Then and then only he spoke to Robur for the first time. "The desert. Recall you, Rob, the morn of the first motur in Himyra, when we drove into it from Himyra's walls, and Lakkon's gnuppas bolted, and I touched the hand of Naia of Aphur first?"

"Aye." Robur turned. Himyra was receding as the blimp followed her new course. "By—Zitu—we are aiming for it again."

Croft nodded. "It is in my mind to try first the liquid fire upon its scanty vegetation, where it can do small harm."

And after that he waited until they flew above a comparatively level tract of country, covered by a low-growing shrub, that throve on scanty moisture, before he stationed himself at the spraying device and opened the valve of the flask.

Far below, the scrub blossomed suddenly into tiny points of color like swiftly opening flowers—that grew, expanded, ran together in patches and lines of quivering light, until the whole mass of vegetation vanished, blotted out beneath a leaping sea of flame. A moment before it had lain there unchanged, as it and the desert had lain practically unchanged for years, and now it was a seething, smoking, blazing thing, sinking down in a red destruction unloosed upon it from the skies.
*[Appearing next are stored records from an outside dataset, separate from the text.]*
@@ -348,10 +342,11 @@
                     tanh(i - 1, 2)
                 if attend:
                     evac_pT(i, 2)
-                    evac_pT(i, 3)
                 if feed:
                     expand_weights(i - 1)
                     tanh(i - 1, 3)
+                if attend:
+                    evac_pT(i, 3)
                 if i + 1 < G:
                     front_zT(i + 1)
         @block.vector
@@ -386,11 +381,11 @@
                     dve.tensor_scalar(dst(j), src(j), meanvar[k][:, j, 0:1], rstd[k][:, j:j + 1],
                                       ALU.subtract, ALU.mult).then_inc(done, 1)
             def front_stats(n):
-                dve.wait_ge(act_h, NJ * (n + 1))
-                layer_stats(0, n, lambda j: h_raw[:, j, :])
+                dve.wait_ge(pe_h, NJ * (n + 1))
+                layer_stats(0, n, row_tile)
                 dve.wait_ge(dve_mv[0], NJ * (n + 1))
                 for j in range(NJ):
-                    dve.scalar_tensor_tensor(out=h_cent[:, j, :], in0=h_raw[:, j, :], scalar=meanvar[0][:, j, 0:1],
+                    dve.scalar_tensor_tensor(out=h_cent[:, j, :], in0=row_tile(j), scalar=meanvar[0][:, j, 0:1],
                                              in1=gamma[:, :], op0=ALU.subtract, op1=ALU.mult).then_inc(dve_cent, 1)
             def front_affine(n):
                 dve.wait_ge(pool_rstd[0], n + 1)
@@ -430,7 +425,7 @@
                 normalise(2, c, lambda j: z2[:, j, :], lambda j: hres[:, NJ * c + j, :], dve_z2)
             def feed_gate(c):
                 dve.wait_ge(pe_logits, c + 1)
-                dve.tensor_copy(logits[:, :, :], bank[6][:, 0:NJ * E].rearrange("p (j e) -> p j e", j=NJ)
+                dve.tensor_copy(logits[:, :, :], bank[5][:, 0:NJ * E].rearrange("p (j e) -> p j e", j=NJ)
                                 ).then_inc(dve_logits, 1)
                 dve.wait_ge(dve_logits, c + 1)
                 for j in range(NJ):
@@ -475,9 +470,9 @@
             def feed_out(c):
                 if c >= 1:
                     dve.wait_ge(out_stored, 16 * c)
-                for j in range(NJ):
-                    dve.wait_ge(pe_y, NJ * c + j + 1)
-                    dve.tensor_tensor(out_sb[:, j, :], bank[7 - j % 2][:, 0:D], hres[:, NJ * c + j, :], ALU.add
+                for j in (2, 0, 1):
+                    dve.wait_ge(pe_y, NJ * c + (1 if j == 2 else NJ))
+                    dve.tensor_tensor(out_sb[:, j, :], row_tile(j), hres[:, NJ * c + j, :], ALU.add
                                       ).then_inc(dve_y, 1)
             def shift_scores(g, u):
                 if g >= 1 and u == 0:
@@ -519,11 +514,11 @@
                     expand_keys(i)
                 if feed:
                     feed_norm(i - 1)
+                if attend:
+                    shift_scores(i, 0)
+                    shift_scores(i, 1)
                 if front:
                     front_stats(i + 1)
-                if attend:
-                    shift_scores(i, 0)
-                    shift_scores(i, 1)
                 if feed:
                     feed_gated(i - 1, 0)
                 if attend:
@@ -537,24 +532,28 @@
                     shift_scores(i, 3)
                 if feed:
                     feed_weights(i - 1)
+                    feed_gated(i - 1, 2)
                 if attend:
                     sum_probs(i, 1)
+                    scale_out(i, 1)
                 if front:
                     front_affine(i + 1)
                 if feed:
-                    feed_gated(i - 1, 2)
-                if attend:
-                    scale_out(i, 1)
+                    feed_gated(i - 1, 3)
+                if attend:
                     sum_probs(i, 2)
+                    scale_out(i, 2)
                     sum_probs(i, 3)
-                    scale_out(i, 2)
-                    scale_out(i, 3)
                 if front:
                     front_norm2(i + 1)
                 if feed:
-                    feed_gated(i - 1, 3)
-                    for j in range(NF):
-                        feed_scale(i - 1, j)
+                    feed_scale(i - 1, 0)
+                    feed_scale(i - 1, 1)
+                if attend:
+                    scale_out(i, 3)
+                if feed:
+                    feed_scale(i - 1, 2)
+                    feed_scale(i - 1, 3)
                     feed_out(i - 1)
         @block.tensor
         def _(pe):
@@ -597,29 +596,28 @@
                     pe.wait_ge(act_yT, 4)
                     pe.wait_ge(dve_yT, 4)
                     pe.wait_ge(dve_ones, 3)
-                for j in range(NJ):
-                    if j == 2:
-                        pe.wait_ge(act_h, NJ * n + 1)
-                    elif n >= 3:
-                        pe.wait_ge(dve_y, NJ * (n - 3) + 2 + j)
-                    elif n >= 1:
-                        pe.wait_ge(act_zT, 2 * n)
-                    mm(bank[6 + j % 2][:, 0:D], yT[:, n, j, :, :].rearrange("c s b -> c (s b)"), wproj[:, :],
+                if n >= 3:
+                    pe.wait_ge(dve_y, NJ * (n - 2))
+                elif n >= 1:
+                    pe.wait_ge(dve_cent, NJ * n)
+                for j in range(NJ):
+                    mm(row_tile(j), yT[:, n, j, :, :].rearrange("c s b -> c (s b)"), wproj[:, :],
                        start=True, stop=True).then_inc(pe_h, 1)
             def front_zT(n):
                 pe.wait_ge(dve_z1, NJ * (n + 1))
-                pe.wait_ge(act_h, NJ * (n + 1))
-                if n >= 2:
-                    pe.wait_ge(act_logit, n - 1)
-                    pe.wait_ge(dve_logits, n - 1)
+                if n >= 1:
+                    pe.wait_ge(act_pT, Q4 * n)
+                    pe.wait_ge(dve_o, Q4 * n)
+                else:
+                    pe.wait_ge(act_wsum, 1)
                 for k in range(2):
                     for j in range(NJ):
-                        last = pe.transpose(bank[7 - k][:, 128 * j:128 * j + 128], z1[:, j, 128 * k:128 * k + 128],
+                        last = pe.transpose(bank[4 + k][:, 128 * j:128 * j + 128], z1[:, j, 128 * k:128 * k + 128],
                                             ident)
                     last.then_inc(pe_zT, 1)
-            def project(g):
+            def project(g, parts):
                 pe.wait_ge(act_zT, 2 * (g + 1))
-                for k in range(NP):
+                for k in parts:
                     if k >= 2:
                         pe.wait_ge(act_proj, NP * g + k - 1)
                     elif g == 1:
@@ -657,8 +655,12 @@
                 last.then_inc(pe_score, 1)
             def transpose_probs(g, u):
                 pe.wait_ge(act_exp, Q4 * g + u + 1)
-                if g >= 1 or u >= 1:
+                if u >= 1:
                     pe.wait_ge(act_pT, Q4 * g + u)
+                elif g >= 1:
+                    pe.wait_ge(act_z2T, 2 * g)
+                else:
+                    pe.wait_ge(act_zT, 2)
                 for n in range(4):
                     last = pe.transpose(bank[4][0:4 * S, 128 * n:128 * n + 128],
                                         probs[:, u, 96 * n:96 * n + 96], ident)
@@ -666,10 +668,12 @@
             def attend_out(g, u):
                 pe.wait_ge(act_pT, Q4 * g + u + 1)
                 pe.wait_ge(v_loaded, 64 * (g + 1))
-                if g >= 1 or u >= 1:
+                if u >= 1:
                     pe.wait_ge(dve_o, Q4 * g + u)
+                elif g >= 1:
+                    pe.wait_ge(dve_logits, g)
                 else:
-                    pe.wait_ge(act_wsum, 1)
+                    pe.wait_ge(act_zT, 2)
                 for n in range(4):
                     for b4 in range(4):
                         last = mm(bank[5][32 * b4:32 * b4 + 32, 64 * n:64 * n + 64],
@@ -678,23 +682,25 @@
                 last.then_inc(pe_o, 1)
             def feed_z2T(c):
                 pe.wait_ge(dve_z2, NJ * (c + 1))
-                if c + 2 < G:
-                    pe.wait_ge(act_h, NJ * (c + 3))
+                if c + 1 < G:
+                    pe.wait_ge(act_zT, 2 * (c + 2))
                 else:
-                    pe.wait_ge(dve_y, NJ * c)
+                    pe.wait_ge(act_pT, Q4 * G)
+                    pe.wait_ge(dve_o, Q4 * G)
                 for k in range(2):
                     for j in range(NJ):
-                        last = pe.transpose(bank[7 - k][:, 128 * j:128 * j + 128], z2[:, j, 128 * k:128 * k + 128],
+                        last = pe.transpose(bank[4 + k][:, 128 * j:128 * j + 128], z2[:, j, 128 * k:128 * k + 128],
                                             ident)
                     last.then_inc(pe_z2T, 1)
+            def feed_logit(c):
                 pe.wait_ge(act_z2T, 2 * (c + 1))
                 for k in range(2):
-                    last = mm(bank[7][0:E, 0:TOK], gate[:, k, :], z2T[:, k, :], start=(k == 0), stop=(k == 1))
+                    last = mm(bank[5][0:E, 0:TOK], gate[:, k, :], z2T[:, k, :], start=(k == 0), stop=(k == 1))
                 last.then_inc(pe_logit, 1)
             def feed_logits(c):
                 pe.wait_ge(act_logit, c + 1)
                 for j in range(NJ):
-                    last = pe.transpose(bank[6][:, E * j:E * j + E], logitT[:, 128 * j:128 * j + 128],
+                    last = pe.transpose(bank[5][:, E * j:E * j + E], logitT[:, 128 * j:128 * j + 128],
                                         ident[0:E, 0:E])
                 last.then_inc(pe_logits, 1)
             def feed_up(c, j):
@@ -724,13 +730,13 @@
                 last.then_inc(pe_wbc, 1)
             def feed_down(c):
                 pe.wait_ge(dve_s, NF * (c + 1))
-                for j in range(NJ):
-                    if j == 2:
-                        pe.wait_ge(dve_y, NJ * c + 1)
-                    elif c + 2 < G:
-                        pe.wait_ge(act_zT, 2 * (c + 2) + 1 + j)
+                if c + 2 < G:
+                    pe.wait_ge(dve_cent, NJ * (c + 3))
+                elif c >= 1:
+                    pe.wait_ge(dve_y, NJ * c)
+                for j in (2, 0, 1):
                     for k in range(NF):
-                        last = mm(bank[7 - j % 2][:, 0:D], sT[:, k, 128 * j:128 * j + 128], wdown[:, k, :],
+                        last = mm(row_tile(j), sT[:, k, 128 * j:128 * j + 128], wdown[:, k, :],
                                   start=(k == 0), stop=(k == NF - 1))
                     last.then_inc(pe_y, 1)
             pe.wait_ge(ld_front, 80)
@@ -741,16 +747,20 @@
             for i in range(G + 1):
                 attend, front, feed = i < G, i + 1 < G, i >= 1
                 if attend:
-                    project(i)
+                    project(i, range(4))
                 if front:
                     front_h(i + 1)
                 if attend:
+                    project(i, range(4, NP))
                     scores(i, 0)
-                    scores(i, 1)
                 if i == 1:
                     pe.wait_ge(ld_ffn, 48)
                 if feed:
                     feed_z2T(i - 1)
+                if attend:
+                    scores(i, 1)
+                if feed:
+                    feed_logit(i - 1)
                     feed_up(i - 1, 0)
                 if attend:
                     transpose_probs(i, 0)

Croft closed the tank. "Back to Himyra," he cried and turned a set face to Robur, to find his features pale and rigid, his eyes narrowed as though the vegetation beneath him, writhing in a swift dissolution, were to his imagination the bodies of men and women caught beneath a rain of death inside a city's walls.

"It is finished, Rob," he said, speaking in a voice that quivered tensely. "As soon as the fliers are trained we go north."

Croft nodded. The strange intoxication of success was upon him.

"Ere night," he said, "we test the others." And then sinking his voice for no ears save Robur's. "And tonight I shall look into Naia of Aphur's eyes and tell her we are well-nigh prepared."